What followed was a year-long series of eco-honeymoons to spiritual retreats. In the Yucatan, the Wheelers visited Azulik, a small, rustic, clothing-optional resort for couples. Each of the 15 cabañas is built from local hardwoods and has wood-carved bathtubs, a private beach and no electricity.
On another Yucatan trip, the Wheelers visited Genesis Retreat, which is adjacent to Ek Balam, an archaeological site uncovered in the ’90s. The eco-resort’s services include a natural, bio-filtered pool, six open-air cabañas, bikes to explore the natural wonders and opportunities to meet Mayan villagers. The spiritual solitude of these natural, rustic locales, Katherine said, will surely keep the Wheelers going back.

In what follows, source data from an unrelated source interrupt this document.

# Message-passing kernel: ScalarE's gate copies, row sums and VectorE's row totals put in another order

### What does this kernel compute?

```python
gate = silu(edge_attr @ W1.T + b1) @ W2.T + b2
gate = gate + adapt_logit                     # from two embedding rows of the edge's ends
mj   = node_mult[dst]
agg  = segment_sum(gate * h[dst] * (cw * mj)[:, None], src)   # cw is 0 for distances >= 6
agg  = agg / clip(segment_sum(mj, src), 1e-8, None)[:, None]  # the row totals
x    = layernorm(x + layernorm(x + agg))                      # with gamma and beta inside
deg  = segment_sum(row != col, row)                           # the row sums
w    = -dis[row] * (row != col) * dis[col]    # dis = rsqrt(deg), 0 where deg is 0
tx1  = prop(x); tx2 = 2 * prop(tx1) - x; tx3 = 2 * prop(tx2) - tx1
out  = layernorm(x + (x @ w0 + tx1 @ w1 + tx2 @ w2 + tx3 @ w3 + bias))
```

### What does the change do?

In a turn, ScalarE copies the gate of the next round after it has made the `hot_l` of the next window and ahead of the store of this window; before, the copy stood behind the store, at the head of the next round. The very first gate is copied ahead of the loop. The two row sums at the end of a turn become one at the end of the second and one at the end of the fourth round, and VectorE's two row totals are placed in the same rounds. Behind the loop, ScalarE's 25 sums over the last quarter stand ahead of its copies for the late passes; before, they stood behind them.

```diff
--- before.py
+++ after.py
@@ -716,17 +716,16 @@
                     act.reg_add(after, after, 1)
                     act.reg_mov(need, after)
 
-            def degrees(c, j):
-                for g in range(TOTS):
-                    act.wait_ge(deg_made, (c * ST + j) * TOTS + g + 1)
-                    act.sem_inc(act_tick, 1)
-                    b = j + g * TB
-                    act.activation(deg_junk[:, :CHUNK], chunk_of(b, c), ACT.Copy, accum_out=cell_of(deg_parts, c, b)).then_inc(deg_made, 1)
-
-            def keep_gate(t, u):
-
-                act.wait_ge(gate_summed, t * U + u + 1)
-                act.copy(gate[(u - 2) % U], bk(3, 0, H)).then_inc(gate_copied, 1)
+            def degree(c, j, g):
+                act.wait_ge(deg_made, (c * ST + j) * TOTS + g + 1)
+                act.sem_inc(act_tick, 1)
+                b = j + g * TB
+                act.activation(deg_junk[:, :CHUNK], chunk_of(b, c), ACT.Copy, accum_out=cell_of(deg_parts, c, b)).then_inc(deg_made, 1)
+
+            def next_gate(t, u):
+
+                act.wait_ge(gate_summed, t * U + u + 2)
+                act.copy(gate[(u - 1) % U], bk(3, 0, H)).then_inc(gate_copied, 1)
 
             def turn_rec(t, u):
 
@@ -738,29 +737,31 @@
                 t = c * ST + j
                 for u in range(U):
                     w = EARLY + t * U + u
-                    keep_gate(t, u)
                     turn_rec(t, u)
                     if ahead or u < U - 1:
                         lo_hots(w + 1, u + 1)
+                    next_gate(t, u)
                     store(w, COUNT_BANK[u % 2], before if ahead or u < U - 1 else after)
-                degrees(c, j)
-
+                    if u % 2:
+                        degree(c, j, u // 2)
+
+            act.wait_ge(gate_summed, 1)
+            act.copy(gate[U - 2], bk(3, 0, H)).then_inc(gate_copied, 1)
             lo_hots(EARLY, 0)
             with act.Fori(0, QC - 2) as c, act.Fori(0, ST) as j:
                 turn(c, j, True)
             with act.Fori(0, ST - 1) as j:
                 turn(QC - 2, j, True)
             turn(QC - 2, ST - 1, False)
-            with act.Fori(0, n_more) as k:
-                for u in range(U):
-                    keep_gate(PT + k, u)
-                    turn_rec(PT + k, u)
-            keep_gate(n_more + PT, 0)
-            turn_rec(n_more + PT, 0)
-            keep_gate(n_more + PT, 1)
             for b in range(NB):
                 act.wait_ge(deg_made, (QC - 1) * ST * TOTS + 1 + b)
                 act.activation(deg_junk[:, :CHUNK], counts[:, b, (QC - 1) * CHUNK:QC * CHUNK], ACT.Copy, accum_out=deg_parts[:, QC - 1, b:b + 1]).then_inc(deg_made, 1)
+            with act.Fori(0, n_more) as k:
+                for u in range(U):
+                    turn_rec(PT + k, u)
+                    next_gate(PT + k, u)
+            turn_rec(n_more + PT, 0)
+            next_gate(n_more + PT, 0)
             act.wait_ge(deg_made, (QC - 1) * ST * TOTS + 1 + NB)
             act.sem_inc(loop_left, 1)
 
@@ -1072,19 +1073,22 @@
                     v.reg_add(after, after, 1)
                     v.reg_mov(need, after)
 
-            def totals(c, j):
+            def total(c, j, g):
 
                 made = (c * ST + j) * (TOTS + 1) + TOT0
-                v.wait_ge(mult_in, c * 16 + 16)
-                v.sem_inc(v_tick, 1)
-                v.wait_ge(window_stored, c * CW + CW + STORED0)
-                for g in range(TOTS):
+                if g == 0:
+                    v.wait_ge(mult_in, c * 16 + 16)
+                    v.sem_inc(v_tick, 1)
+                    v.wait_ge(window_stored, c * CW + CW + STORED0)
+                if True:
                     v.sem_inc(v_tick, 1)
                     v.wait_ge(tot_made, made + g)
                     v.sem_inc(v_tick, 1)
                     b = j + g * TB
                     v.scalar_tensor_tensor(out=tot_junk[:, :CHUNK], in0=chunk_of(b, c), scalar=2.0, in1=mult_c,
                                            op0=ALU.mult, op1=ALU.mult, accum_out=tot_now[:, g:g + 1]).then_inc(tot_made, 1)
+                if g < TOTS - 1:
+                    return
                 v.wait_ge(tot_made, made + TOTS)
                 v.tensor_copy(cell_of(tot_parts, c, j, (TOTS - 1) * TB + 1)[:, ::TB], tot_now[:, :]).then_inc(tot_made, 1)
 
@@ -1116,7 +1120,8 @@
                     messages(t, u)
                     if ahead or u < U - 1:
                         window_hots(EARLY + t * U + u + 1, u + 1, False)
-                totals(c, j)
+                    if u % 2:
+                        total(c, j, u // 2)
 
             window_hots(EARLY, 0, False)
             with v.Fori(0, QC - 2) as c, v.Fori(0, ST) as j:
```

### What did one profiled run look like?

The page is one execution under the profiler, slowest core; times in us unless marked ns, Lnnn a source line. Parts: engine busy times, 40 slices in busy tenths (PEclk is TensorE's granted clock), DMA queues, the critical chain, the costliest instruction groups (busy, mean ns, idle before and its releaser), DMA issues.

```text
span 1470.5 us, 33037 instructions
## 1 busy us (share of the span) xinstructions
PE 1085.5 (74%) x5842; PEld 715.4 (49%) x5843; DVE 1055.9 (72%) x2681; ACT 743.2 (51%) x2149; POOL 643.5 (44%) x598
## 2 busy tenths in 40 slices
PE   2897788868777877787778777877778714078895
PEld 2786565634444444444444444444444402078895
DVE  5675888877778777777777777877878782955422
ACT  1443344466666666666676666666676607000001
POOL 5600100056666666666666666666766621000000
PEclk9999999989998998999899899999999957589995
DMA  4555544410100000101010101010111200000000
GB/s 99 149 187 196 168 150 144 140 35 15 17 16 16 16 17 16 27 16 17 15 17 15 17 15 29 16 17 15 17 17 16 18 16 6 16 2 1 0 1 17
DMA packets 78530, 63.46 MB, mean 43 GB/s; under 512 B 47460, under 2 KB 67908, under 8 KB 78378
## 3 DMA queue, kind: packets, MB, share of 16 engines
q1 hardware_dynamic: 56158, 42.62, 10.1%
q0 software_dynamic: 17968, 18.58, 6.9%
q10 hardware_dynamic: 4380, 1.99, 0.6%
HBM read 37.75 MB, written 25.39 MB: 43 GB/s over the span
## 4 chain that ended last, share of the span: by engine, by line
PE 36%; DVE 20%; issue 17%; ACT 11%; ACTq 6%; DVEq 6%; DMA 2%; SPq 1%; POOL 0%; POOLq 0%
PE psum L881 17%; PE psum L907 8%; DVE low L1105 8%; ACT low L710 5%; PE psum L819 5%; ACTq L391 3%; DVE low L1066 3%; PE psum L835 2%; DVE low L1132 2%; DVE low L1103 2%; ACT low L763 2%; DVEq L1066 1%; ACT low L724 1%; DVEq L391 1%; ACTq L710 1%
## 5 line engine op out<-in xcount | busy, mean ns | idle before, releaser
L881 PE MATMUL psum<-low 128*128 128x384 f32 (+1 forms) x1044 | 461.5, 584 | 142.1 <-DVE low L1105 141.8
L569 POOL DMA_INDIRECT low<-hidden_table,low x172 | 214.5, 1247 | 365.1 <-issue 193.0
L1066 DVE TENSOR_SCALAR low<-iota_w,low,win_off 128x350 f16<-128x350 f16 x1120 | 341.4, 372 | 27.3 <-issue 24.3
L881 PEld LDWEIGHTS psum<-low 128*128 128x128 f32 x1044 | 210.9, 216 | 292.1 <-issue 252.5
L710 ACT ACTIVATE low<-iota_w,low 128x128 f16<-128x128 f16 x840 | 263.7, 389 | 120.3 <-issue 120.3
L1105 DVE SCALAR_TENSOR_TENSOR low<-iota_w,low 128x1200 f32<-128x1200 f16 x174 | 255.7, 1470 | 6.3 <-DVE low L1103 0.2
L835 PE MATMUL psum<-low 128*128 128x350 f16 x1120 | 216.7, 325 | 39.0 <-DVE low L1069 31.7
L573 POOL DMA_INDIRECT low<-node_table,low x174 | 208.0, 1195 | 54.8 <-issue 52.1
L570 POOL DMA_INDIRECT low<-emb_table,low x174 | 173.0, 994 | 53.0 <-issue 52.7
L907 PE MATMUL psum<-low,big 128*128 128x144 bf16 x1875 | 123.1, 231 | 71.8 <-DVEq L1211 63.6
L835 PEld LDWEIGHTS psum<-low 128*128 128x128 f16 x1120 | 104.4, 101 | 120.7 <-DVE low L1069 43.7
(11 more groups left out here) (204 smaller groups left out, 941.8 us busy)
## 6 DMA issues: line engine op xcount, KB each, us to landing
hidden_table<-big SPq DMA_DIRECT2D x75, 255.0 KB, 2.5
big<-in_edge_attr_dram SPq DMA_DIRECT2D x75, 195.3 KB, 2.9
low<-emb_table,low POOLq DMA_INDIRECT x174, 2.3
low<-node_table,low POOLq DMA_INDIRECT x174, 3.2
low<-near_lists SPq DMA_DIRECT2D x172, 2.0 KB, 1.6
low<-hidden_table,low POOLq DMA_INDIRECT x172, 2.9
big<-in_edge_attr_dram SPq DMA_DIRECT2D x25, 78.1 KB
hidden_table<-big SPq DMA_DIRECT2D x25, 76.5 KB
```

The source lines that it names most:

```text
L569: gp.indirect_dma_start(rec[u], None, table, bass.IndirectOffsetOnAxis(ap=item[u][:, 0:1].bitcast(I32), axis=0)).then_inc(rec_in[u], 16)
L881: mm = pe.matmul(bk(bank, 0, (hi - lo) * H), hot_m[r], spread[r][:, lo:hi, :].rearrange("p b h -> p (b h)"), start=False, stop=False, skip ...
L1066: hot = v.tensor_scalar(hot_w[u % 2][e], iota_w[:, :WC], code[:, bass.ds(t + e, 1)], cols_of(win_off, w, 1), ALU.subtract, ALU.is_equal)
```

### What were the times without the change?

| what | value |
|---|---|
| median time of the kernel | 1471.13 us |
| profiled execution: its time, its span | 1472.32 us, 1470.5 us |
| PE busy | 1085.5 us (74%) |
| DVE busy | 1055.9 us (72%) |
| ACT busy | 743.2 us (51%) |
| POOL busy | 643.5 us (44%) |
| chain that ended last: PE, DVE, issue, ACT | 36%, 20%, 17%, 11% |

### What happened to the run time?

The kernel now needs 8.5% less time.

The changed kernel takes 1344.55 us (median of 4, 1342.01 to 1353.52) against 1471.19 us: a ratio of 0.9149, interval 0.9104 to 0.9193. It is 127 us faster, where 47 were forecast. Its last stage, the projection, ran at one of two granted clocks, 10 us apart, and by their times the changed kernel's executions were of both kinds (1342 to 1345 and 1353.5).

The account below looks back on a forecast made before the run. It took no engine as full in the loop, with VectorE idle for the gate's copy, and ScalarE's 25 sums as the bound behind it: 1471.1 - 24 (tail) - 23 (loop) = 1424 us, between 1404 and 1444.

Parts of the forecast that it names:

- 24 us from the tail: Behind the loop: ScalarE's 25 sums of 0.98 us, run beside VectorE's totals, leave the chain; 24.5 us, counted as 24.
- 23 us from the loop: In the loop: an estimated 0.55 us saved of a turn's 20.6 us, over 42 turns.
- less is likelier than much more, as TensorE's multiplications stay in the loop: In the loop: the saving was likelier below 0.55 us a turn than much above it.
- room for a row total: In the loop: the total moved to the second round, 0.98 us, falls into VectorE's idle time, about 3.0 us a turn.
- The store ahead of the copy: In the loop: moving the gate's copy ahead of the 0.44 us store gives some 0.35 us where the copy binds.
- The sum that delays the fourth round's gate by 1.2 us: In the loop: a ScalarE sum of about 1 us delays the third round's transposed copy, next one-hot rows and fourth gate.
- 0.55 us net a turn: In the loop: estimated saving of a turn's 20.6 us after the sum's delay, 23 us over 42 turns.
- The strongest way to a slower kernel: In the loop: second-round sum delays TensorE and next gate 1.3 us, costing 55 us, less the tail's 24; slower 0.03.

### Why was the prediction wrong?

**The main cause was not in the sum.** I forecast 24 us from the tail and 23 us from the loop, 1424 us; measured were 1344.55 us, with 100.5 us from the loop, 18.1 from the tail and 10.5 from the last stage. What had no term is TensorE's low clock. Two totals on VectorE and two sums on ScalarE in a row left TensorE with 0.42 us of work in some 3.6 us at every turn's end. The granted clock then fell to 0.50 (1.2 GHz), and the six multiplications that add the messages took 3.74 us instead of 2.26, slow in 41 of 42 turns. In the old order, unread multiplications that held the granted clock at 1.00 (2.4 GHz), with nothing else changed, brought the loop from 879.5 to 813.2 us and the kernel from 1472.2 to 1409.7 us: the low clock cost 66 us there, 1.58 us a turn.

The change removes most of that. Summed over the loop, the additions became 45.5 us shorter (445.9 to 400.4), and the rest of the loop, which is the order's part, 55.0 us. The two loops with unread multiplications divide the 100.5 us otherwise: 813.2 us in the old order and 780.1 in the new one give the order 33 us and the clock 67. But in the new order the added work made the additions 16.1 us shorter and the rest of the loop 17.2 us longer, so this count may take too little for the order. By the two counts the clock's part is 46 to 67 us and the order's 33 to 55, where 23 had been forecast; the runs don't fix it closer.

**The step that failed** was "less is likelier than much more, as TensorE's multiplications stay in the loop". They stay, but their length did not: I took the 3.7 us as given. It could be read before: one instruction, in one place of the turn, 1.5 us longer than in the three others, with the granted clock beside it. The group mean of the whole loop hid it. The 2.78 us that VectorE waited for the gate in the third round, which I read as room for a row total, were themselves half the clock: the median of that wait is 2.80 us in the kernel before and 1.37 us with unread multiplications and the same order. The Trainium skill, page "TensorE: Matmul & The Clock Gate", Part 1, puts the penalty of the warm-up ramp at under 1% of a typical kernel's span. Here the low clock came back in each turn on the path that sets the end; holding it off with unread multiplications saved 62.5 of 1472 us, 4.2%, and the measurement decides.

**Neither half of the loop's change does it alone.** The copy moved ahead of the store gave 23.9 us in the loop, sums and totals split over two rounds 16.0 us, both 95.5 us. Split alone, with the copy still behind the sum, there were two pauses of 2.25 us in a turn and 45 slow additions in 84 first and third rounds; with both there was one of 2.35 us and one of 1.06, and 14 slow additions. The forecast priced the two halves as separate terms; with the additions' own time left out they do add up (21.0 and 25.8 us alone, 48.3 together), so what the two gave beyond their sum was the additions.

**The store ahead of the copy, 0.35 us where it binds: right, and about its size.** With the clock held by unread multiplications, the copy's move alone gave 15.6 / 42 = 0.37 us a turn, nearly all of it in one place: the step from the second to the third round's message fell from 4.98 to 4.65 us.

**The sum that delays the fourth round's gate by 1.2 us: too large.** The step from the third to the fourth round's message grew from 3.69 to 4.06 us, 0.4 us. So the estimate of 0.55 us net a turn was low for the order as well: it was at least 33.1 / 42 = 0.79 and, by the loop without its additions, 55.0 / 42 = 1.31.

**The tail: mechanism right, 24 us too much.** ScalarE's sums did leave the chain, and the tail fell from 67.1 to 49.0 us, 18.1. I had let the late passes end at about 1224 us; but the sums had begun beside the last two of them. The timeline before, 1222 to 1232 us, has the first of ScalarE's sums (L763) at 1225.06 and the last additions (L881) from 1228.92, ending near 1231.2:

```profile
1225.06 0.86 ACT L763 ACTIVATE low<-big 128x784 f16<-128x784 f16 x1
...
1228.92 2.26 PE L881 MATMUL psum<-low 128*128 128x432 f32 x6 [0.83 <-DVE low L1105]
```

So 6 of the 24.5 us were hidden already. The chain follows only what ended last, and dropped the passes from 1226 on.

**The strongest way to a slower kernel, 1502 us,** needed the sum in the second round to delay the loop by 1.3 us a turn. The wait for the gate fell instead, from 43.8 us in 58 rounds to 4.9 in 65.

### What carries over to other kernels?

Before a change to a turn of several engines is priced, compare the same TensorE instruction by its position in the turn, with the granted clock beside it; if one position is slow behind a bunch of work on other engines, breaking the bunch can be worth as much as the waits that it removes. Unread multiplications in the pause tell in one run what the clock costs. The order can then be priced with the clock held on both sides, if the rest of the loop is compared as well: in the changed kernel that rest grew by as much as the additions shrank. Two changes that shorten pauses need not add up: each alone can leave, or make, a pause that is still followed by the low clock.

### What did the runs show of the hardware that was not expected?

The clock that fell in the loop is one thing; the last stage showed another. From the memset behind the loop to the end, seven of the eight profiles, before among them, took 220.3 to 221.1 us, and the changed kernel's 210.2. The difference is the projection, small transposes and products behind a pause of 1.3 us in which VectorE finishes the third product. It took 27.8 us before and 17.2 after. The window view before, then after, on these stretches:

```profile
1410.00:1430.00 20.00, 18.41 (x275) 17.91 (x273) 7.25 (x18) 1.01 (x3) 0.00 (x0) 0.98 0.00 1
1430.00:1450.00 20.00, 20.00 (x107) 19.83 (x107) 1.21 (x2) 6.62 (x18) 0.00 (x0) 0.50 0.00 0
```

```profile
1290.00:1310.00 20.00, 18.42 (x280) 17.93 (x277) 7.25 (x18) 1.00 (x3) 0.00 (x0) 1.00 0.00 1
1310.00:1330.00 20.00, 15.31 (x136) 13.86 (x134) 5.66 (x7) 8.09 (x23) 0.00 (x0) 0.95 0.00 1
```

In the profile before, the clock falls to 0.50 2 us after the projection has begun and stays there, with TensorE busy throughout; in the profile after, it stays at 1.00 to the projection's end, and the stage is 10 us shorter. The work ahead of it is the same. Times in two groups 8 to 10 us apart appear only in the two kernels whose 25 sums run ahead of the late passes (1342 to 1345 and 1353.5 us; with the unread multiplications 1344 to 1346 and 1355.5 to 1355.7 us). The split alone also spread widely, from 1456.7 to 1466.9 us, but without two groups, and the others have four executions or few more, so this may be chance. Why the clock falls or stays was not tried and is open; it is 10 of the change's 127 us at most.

Tom and Victoria Schnieder
Thirty-three years ago, the Schnieders fell in love in northern British Columbia, loaded up their canoe and paddled off into the arctic sunset to a remote island. After marrying on the mainland, they returned to the Queen Charlotte islands and built a log cabin, where they lived for three years and their children were born. “We lived as hunter-gatherers,” Tom said.
The land is now a national park or the Schnieders would seriously consider moving back, they say. Not surprisingly, their love of wild adventure and raw nature persists: For their anniversaries, the Schneiders travel for a month into the heart of the tropics. For their 28th, they rented a bamboo hut in the Osa Peninsula rainforest of southwestern Costa Rica. Entirely off the grid, the hut and facilities, including a well water pump, were solar powered. Windowless except for some half-wall shutters, the open-air hut allowed forest creatures to fly, crawl, scamper or slither inside. In the mornings, they awoke to the thunderous roar of small howler monkeys. In the afternoons, they swam, fished, gazed at scarlet macaws and iridescent blue butterflies and got acquainted with the nearby village. The Schneiders won’t stop exploring. “We still really love the unknown, the adventure,” Victoria said.